Monday , December 23, 2024

Why PayPal Plans to Extend Its Fast-Growing Venmo Service Into Merchant Payments

Up to now, PayPal Holdings Inc.’s Venmo payments service has been strictly a mobile person-to-person product appealing largely to twenty-somethings, but within a year users will be able to pay with Venmo at PayPal merchants if the parent company’s plan works out as expected.

PayPal disclosed Wednesday in its quarterly earnings call that it will start piloting Venmo as a payments service for merchants some time before the end of the year. The test will take place with “selected PayPal merchants,” said Dan Schulman, PayPal’s chief executive, during the call.

By the end of 2016, “hopefully [Venmo merchant payments will] be fully rolled out so that any Venmo user can pay at pretty much almost any PayPal merchant location,” Schulman added. PayPal acquired Venmo in 2013 when it bought its parent and developer, Chicago-based Braintree.

The impetus behind Venmo’s expansion to merchant payments lies in the P2P service’s fast growth coupled with PayPal’s need to widen its transaction margins. Venmo processed $2.1 billion in payments in the third quarter, tripling its volume from the year-ago period. But for the most part, Venmo P2P transactions are free to the user. By making it available for merchant payments, the company can start realizing its ordinary transaction fees, Schulman said.

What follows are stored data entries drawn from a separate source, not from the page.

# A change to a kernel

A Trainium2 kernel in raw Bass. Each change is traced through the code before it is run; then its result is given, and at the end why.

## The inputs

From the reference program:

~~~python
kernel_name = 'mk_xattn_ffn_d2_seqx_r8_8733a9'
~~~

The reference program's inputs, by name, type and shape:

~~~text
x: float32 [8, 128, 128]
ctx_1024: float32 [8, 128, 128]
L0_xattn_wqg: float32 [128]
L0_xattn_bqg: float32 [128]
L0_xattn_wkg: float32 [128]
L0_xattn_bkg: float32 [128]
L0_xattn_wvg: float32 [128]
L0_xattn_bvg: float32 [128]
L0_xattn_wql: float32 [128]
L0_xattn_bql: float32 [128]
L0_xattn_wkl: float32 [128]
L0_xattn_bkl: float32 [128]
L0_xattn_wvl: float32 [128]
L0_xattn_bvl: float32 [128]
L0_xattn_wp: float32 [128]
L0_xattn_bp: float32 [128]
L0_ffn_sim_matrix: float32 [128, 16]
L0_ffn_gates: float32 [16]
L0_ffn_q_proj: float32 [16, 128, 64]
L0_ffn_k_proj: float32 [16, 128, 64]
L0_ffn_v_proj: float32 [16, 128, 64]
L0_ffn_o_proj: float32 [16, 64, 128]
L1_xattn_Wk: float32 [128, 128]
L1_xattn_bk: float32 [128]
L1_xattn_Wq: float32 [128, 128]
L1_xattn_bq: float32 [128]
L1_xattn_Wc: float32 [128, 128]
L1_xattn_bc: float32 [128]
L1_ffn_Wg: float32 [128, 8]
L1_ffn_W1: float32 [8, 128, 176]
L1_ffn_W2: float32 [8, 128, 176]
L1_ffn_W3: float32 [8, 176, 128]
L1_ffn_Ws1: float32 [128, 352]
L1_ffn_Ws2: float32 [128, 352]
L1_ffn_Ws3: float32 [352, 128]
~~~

“This [expansion] provides even more value to Venmo customers and at the same time allows us to start the monetization of our Venmo asset,” he told stock analysts during Wednesday’s call. Pricing for the new service will be on par with the average fee, or take rate, PayPal collects on its existing merchant services. “That is the goal and objective that we have with similar take rates,” Schulman said. “No change in take rate.”

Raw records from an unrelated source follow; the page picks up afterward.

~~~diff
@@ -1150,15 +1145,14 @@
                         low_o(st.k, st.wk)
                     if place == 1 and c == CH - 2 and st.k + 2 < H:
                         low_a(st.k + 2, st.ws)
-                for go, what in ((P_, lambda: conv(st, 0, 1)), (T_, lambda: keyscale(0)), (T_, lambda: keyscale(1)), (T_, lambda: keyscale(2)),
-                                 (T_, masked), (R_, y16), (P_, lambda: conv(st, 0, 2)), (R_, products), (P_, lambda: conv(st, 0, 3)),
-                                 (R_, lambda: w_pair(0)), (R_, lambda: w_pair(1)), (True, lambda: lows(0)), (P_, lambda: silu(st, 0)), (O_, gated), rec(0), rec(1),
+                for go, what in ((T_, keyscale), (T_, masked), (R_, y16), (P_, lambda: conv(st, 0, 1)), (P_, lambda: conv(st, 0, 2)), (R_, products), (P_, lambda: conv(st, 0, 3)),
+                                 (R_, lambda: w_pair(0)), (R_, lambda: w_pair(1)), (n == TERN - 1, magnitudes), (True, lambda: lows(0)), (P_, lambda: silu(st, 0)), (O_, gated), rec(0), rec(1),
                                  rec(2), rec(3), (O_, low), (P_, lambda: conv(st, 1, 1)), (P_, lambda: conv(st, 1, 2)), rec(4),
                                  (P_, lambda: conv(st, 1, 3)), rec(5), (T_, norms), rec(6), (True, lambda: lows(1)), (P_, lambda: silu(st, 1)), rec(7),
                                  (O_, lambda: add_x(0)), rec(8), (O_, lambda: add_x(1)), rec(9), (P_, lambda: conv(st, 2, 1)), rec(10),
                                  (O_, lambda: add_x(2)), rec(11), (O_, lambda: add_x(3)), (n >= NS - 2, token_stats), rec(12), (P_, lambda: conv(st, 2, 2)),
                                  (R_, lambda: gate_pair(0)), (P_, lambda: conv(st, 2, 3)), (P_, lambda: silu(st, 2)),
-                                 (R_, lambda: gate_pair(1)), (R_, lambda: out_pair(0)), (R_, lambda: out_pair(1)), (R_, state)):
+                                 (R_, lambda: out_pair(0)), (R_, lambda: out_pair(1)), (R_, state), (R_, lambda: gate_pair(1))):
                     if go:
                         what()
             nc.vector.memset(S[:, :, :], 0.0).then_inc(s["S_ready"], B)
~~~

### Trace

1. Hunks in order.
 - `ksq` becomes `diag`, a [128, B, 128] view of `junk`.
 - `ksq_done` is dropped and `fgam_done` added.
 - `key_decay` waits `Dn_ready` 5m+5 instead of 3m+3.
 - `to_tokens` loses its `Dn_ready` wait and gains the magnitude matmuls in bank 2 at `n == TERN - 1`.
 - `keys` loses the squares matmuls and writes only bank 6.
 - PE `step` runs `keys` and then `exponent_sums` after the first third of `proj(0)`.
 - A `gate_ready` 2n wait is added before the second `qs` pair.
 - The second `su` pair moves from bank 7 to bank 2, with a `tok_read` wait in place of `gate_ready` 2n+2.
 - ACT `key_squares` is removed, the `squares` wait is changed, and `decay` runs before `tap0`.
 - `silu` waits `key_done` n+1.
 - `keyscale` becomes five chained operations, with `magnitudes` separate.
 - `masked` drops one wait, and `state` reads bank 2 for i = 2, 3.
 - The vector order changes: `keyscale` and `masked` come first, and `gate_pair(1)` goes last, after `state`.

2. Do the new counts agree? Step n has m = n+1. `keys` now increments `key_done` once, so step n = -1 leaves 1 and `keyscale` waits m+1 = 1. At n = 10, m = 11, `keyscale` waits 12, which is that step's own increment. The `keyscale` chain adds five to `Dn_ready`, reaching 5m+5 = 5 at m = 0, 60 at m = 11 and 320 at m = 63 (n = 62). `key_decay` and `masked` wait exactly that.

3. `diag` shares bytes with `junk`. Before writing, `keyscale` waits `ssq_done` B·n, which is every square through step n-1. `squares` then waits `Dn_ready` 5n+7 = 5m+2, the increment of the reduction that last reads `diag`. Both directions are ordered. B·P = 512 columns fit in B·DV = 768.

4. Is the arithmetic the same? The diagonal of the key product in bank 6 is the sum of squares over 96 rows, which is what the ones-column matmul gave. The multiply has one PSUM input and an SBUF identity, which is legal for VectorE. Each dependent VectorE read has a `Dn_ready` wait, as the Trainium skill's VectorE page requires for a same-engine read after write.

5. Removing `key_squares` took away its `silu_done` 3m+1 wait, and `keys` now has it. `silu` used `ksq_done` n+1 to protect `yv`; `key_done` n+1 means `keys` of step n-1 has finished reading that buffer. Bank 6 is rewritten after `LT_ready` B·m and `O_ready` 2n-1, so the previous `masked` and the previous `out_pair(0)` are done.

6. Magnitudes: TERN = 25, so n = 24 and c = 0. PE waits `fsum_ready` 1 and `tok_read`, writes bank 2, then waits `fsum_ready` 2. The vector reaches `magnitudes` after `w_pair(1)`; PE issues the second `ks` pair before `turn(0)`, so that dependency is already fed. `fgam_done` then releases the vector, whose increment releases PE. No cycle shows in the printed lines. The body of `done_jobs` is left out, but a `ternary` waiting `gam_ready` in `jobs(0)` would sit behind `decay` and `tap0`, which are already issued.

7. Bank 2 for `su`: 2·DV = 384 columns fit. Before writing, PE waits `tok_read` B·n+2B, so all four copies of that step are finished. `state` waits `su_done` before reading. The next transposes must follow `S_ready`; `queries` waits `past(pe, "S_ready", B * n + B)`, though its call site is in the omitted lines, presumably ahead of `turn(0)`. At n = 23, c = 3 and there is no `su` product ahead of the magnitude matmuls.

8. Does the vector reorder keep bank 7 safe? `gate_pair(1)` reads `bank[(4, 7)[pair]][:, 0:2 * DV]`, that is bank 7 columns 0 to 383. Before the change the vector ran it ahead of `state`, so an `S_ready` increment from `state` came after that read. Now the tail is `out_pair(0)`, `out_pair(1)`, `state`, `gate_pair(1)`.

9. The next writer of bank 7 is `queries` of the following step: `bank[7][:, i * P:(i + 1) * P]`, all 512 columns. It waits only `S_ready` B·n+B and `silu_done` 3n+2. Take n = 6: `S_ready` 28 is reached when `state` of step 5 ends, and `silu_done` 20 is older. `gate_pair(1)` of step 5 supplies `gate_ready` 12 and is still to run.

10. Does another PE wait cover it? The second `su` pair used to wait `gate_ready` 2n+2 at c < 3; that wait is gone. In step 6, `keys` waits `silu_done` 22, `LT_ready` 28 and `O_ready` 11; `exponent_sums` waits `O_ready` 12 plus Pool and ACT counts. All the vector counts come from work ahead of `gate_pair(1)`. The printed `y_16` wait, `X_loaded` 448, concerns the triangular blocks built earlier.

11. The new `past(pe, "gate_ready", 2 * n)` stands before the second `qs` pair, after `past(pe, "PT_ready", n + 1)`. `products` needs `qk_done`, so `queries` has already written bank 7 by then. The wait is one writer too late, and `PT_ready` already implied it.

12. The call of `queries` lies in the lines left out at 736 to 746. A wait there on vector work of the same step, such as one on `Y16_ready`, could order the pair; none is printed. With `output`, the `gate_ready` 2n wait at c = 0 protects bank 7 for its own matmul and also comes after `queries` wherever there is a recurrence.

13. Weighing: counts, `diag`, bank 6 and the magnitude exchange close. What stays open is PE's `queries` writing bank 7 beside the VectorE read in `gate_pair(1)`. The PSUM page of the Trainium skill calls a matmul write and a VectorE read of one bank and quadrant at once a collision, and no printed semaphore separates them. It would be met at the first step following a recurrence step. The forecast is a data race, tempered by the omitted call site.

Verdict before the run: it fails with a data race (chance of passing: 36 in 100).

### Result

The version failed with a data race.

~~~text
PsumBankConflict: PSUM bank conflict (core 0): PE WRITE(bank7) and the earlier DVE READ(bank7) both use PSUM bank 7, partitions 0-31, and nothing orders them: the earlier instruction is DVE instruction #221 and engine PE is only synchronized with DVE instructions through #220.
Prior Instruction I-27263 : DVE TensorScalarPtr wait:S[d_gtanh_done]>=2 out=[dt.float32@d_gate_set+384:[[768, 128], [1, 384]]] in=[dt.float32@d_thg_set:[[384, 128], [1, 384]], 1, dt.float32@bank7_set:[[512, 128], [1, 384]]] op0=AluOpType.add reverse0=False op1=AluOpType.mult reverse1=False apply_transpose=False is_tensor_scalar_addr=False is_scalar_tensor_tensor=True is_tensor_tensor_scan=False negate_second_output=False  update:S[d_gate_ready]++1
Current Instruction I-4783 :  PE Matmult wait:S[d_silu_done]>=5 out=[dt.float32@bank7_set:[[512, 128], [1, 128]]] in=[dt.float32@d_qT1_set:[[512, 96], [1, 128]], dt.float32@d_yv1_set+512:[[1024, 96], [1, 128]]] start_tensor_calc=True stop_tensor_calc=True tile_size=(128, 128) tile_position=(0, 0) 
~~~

This is especially important now. Long known as a payments service for mid-size and smaller online merchants, PayPal has been signing up larger retailers that have the heft to negotiate lower rates. It is now accepted, for example, at 73 of the 100 largest U.S. online merchants, as ranked by Internet Retailer magazine.

“We are having more strategic conversations on a daily basis with the largest merchants than we have ever had before,” Schulman noted during the call. Recent signings include Macy’s, REI, and Symantec. Macy’s, indeed, will accept PayPal in its stores as well as online.

The campaign to enlist large retailers is taking a toll on PayPal’s average transaction fee. Its third-quarter take rate was 3.24%, down 16 basis points from the second quarter and 15 points from a year ago. Its transaction margin, while still relatively healthy, dropped nearly a full percentage point from a year ago, to 62.3%.

One growing factor affecting transaction cost is the expansion of the Braintree unit. Without reporting a number, PayPal said Braintree’s volume is expected to quadruple for the year from what it was two years ago, when it was acquired. But that growth also exerts pressure on margins because of the unit’s concentration in credit cards. Braintree’s cards-on-file base has grown from 56 million to 185 million in two years, according to PayPal.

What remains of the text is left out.